4M.4.FULLSTACKS: Cross-stack Compute¶
The Full Stacks provided a demonstration of how data and/or workflows are portable across stacks, and how the Full Stacks can work together to perform a cross-stack compute. The above is a representitive example of the workflow.
What they achieved¶
The Full Stacks worked together to port the TOPMed Alignment and Variant calling workflows to portable, cloud-compatible versions and then registered them on Dockstore. The teams then showed they could run the same workflow on each stack and get the same results. They verified their results were the same by using a 'checker workflow' which compared the md5sums of their results. The workflows were run up on (up to) 25 genomes in each stack.
Why is this valuable?¶
One of the core goals of the Data Commons is building multiple robust and sustainable software stacks. These stacks are not exact copies of one another, and may have varying capabilities, however their work should be replicable.

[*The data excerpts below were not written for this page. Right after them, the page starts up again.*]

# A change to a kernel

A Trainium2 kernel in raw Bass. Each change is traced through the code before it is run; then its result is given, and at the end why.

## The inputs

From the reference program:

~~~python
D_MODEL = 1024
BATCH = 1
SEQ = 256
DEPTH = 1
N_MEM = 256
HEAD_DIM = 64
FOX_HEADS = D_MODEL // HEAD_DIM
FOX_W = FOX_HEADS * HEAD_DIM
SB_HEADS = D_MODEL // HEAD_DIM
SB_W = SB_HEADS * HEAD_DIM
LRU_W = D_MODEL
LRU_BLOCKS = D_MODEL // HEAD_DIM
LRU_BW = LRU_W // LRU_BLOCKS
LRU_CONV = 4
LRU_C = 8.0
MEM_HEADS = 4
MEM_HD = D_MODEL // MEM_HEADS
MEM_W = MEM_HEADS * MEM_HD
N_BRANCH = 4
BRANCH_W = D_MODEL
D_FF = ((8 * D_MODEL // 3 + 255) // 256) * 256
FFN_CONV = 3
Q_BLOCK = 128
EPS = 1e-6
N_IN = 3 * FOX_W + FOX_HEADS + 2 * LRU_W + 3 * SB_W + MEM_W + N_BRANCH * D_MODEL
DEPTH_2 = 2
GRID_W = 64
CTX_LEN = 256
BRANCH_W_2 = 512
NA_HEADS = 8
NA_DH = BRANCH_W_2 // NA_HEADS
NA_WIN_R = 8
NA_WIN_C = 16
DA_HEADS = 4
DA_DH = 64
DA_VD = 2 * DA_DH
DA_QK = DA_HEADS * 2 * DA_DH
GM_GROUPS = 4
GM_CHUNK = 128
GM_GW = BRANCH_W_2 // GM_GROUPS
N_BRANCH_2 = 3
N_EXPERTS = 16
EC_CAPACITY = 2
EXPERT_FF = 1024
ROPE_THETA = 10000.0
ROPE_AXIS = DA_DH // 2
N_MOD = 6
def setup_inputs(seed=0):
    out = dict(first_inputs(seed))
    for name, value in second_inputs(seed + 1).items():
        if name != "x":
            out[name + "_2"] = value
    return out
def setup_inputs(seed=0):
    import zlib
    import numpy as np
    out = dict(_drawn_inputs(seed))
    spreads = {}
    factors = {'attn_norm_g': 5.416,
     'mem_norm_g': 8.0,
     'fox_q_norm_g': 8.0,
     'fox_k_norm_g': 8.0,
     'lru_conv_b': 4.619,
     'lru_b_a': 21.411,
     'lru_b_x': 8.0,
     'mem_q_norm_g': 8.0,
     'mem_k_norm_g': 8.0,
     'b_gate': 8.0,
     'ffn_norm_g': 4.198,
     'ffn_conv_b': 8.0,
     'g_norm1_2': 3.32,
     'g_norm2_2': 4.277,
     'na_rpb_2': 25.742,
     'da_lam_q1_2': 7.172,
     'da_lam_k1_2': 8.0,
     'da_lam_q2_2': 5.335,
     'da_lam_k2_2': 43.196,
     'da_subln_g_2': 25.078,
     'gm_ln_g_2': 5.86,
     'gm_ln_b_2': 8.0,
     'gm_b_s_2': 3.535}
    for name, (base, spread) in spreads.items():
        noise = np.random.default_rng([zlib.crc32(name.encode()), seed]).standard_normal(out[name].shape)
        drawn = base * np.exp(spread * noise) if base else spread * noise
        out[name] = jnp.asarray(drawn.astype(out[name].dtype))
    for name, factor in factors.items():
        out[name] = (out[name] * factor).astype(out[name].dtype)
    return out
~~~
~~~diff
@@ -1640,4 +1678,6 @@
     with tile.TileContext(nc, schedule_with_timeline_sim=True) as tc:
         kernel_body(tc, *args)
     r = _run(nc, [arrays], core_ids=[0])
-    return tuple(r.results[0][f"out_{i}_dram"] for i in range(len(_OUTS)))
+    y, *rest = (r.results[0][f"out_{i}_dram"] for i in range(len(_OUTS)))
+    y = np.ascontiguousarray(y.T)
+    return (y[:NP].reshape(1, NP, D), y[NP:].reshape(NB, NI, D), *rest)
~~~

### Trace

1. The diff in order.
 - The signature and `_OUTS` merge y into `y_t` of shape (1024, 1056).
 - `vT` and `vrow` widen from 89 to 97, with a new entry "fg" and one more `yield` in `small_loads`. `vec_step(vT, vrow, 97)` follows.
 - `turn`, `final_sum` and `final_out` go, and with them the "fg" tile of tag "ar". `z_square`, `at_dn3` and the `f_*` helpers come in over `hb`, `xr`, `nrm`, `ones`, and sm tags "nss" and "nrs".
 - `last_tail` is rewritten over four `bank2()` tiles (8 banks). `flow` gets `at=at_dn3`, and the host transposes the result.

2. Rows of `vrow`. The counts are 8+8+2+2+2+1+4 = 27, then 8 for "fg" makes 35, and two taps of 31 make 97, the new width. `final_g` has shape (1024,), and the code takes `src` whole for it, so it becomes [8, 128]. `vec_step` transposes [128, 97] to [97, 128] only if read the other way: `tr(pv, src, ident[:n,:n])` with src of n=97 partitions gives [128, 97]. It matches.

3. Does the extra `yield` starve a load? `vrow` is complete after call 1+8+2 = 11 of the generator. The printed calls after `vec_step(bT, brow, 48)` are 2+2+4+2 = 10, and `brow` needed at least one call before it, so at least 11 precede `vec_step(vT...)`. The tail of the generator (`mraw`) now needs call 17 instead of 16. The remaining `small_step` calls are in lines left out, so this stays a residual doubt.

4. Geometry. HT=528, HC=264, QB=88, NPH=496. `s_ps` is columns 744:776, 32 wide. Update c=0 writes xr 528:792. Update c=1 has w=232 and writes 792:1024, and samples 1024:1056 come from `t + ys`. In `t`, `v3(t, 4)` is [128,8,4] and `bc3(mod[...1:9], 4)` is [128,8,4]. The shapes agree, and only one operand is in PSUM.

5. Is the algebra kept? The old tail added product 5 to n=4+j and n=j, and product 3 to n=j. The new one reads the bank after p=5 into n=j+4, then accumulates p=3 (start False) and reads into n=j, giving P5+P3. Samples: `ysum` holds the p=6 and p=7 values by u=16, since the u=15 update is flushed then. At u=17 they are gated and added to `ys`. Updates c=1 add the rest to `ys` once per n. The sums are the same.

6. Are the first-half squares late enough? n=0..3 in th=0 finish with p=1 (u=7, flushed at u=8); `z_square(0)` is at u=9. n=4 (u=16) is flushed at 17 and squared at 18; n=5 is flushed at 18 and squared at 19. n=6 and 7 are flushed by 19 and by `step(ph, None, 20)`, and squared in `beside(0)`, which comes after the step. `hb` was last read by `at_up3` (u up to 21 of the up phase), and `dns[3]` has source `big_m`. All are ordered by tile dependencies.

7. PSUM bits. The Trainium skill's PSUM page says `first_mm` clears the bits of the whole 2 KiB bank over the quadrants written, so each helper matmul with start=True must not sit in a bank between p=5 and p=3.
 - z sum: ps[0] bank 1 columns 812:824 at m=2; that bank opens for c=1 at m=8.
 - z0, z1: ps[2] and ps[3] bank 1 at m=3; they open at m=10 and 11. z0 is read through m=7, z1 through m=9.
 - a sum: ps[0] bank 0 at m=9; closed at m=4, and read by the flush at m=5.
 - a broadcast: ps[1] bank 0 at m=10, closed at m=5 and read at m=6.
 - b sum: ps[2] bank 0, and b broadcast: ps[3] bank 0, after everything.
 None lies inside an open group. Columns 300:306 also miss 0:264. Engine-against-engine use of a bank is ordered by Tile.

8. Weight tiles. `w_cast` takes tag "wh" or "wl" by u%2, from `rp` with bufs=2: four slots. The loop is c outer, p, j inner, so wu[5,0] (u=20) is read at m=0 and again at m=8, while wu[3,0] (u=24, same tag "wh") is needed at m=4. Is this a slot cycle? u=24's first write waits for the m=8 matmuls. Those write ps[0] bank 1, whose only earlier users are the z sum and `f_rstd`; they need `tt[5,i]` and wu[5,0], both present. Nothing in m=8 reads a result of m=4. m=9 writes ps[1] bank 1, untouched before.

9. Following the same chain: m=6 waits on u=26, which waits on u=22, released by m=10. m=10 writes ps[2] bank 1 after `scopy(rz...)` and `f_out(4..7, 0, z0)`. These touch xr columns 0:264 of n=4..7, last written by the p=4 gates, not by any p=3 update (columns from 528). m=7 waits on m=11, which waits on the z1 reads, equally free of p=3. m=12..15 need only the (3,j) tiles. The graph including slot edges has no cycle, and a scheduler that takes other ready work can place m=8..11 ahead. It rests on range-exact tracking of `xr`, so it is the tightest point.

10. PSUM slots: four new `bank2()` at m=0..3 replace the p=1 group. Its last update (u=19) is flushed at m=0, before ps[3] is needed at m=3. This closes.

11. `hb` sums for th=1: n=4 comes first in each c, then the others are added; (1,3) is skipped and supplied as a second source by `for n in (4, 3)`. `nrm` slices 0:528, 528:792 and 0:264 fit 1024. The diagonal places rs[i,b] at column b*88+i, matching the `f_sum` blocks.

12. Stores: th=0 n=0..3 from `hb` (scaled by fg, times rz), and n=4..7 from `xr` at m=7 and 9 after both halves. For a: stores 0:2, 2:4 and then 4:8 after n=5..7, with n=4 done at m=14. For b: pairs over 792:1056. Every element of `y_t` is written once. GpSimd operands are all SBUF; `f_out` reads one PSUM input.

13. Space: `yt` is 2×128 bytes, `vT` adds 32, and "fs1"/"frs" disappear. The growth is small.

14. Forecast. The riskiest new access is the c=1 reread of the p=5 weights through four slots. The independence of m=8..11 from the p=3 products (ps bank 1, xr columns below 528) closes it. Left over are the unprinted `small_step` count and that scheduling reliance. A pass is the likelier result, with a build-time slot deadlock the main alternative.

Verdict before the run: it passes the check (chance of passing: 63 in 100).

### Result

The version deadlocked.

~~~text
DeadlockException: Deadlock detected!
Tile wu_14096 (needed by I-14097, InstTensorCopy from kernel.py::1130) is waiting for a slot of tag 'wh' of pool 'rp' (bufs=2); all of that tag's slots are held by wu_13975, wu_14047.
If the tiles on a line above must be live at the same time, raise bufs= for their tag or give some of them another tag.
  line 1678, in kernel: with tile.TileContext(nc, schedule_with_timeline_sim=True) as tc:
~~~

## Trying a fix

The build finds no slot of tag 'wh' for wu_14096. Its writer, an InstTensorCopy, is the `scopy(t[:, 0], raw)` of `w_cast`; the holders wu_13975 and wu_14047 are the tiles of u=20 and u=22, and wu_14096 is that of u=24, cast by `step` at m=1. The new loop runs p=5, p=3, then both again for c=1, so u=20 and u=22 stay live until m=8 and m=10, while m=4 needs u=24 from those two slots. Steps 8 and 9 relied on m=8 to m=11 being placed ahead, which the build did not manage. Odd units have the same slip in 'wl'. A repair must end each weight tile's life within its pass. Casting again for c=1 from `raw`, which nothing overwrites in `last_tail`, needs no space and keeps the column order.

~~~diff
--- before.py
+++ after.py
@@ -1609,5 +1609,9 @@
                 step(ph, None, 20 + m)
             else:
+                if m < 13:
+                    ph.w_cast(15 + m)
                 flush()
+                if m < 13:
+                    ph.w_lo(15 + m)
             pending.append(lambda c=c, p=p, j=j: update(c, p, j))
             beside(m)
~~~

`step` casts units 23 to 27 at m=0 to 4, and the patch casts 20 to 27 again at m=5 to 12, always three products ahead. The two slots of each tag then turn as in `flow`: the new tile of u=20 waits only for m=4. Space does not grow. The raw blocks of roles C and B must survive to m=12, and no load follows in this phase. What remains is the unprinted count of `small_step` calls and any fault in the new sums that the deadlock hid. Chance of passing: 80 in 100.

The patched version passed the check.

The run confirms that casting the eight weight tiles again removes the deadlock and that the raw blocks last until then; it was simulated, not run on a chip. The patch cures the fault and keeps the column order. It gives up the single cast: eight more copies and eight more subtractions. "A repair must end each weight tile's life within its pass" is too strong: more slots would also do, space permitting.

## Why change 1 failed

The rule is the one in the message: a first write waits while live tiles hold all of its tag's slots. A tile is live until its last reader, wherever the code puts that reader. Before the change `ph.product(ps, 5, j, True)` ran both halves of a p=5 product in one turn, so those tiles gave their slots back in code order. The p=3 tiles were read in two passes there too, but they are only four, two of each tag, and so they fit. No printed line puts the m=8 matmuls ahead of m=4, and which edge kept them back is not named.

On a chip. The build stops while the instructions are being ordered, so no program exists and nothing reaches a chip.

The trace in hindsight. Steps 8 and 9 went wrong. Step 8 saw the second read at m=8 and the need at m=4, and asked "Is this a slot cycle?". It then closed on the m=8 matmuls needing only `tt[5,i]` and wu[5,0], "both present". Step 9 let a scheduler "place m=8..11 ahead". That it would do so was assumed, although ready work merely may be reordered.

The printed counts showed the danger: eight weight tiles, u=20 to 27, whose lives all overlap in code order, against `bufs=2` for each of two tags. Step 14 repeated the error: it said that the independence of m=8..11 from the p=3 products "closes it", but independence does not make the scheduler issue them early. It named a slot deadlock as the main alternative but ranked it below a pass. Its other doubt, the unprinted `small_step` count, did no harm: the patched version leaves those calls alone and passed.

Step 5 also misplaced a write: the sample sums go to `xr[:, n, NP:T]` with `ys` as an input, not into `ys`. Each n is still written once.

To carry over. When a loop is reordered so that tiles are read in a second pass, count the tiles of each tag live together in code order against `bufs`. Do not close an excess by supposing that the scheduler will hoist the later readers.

That is, given the same starting data and same workflow, they should give identical answers. This is important not only for verifying results, but for sharing workflows across stacks. If a researcher wants to run half of their workflow on one stack, and the other half on another one, then the result should be exactly the same as if the entire workflow was run on a single stack. Showing that the same workflow can run on multiple stacks is an important initial step for showing cooperation, compatibility and supporting cross-stack computing.